How can you tell if someone is gaslighting you?
If you’ve heard the term gaslighting and wondered what it is, you’re not alone. Gaslighting is a specific form of psychological manipulation that can leave you questioning your own sanity. Psychiatrist Shilpa Srinivasan, MD, explained more about gaslighting so you can tell if it’s happening to you.
What is gaslighting?
“Gaslighting is a form of abuse where one person or a group of people fosters a sense of self-doubt or confusion in the person who’s being gaslighted,” Dr. Srinivasan said. “It’s a form of control and a way to undermine the other person in the relationship.
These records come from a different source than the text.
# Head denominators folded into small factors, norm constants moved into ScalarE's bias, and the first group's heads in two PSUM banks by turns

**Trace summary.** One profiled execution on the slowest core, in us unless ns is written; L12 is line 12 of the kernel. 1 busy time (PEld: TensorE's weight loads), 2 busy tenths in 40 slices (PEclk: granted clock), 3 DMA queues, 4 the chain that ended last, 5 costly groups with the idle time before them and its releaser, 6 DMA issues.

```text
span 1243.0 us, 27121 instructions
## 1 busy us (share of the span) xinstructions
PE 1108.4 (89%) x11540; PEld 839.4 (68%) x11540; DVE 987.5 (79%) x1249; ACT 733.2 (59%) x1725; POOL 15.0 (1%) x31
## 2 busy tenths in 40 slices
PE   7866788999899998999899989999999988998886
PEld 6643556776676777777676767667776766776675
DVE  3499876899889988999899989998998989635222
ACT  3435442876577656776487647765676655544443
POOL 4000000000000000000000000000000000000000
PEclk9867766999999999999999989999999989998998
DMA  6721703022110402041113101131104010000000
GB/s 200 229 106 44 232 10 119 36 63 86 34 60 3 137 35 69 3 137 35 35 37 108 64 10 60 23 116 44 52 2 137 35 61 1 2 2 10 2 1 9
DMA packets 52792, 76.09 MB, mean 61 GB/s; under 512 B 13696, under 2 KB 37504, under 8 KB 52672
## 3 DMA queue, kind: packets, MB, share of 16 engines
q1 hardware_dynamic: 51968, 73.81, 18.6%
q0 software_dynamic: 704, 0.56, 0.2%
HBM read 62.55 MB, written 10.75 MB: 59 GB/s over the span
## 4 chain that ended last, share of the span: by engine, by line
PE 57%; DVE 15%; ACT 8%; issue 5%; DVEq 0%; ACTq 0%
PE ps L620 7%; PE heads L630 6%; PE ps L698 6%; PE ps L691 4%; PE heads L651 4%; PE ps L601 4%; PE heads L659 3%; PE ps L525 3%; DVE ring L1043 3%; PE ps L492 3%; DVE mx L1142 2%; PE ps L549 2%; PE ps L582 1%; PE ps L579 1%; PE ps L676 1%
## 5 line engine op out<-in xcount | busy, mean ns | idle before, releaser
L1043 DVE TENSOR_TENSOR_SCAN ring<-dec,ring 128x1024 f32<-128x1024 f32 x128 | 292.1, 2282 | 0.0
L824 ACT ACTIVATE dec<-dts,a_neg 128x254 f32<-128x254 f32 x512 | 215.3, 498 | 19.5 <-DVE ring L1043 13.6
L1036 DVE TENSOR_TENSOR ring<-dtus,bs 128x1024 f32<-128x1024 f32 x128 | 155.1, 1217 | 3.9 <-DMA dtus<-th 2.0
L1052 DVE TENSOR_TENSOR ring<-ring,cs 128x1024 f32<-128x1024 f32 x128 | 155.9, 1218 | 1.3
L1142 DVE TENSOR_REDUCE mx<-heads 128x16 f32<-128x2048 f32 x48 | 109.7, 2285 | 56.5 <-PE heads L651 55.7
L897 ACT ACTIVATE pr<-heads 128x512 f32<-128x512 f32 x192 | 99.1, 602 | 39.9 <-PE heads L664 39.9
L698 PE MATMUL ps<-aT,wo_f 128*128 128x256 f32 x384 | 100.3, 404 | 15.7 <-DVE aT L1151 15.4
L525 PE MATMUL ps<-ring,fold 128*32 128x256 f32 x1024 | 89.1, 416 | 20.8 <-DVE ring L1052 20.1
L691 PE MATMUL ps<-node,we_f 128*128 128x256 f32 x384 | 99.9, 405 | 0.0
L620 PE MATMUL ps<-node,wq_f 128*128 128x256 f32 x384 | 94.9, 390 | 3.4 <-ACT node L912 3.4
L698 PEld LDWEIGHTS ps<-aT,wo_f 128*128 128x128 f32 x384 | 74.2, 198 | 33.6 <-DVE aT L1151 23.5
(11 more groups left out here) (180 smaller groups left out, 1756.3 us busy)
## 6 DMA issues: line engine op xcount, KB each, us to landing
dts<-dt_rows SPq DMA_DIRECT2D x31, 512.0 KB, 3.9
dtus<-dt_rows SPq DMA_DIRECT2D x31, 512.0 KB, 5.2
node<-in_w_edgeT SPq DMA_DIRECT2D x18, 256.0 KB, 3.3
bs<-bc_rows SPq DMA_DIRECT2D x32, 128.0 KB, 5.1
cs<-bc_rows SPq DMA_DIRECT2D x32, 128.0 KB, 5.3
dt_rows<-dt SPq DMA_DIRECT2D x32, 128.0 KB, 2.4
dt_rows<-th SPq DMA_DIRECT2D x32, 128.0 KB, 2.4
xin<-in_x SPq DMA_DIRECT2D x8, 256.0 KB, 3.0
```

It typically occurs in intimate relationships, but it can occur in other social relationships or even in the workplace.”
According to the National Domestic Violence Hotline, 3 out of 4 female victims of intimate partner violence have reported gaslighting by their partner in the context of their relationships.
Gaslighting gets its name from the 1938 play Gas Light and gained further popularity with an adaptation of the play to film in 1944. The story focuses on an abusive husband’s attempts to make his wife think she’s going insane in part by dimming the home’s gas lighting or causing the lights to flicker and then denying anything has changed.
What are some common signs of gaslighting?
It’s important to try to recognize when you’re being gaslit, but it can be difficult because of the power dynamic in the relationship. “It’s especially difficult in intimate partner relationships because the person who is gaslighting the other individual often tries to draw their victim away from their friends and family and isolates them,” Dr. Srinivasan said. This can make it hard to verify what really happened or what was really said.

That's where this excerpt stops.